Dat heeft minder te maken met de niet aflatende stroom releases, van reguliere albums tot soundtracks en (concert)films, maar eerder met randzaken, die me beginnen te irriteren. Zo kon ik tijdens diens laatste doortocht het samenzijn met fans op het podium niet waarderen, inclusief de daaruit voortvloeiende verafgoding. Noem me ouderwets, maar het podium behoort mijns inziens aan de artiest toe, tenzij je een stagediver bent. Dan zijn er nog de ‘Çave Things’, een Winkel van Sinkel met Cave-prullaria. Een soort Action, zij het met een andere prijsstelling.
Cave staat naar eigen zeggen een diepere connectie met zijn fans voor. Hij is in deze niet de enige. Zowat elke artiest maakt – soms geholpen door wat handige marketingjongens, -meisjes of x-jes – gebruik van social media om rechtstreeks met de aanhang te communiceren.
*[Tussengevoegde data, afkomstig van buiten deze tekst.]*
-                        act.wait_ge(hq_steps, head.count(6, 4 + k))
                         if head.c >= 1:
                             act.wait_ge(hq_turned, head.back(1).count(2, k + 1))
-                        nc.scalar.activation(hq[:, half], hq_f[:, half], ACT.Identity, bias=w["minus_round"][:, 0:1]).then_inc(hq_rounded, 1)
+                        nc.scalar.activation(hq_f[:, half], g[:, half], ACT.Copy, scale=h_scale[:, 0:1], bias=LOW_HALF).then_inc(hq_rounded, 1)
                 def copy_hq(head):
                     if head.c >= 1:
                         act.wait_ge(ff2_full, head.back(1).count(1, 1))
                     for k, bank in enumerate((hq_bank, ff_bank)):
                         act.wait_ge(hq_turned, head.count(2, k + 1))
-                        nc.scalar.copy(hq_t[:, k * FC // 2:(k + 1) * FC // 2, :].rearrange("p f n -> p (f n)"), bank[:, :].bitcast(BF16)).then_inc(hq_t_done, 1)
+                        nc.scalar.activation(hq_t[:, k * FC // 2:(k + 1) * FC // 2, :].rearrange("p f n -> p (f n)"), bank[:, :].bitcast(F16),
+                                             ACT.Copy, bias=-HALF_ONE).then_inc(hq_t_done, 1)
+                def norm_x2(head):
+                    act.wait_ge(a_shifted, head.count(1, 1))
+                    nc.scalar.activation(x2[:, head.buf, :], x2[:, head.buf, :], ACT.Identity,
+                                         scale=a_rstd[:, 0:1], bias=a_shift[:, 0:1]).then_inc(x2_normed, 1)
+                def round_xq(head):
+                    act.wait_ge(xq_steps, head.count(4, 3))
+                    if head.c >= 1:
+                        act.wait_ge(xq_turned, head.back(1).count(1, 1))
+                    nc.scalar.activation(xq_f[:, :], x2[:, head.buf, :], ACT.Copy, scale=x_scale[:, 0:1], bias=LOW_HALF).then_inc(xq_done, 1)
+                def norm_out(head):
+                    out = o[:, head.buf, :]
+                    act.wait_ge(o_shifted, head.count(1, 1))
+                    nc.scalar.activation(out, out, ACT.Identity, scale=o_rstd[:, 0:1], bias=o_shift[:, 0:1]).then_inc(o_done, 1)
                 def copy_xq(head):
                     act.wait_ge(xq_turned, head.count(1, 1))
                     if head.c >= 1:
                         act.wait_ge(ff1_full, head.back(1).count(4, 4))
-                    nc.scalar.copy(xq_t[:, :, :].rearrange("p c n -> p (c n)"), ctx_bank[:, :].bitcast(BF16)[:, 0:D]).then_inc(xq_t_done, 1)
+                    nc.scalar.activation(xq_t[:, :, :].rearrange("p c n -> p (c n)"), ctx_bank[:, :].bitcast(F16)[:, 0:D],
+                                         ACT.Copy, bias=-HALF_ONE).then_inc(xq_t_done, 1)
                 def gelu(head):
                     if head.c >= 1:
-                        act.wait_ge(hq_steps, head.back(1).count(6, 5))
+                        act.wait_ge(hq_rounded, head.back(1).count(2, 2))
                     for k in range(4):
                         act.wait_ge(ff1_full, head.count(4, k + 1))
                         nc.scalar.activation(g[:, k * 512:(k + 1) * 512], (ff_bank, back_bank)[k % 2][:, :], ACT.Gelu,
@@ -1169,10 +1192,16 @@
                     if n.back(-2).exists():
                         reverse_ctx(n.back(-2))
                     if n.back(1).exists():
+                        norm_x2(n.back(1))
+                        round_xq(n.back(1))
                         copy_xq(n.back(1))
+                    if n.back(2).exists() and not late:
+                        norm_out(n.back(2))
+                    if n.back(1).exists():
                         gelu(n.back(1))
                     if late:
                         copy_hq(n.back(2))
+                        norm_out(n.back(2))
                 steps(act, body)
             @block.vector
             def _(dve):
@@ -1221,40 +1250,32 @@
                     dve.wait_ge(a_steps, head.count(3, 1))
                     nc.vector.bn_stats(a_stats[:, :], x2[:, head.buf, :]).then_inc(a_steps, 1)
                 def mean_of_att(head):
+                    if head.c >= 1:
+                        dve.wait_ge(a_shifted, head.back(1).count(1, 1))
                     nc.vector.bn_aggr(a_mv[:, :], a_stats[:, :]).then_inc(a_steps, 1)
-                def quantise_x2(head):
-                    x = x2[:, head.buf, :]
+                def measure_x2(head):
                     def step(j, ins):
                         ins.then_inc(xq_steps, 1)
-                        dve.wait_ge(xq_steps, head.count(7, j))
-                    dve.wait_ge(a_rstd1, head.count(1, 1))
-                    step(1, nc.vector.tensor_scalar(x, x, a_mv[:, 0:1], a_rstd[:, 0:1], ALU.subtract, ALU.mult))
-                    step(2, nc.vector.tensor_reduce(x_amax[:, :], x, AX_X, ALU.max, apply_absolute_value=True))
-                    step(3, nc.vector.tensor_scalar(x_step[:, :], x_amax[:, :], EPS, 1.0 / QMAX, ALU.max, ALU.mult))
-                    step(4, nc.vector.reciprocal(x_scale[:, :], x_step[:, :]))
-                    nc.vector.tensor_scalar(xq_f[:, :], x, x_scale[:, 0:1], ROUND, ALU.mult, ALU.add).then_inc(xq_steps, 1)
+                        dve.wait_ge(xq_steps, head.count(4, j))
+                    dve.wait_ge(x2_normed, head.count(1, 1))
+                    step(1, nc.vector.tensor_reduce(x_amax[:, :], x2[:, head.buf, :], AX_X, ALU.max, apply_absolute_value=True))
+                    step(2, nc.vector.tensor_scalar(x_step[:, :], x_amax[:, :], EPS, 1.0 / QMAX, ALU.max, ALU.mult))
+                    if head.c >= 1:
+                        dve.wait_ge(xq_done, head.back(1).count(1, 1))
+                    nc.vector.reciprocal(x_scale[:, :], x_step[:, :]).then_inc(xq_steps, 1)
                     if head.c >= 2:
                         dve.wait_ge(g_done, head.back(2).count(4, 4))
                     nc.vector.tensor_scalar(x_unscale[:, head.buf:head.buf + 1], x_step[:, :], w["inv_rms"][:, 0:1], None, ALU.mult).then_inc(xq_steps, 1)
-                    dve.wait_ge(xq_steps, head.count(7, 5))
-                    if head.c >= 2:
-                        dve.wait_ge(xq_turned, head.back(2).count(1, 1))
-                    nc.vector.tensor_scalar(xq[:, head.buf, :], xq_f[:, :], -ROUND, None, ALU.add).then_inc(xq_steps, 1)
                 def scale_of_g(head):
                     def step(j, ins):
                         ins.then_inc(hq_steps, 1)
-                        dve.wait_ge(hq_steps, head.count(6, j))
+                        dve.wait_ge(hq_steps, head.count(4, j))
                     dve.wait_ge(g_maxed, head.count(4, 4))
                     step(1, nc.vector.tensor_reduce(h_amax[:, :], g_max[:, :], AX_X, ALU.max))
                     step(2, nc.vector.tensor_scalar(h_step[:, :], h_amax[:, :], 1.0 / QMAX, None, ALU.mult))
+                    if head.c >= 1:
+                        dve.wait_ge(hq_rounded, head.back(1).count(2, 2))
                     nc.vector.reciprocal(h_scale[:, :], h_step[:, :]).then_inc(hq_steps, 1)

Nick Cave heeft dit in extremis doorgevoerd met ‘The Red Hand Files’, een blog waarin hij sinds enkele jaren vragen van fans beantwoordt. ‘Contemplative, compassionate and touching’, volgens de Britse krant The Guardian. In eigen woorden: “We all needed to draw ourselves back to a state of wonder. My way was to write myself there … but I also realised that I was not alone in my grief and that many of you were, in one way or another, suffering your own sorrows, your own griefs. I felt this in our live performances. I felt very acutely that a sense of suffering was the connective tissue that held us all together. I have found a way to write beyond the trauma, authentically, that deals with all manner of issues but does not turn its back on the issue of the death of my child.” Een intieme briefwisseling, waarin Cave erudiet, eloquent, humoristisch, spiritueel en duidend uit de hoek komt.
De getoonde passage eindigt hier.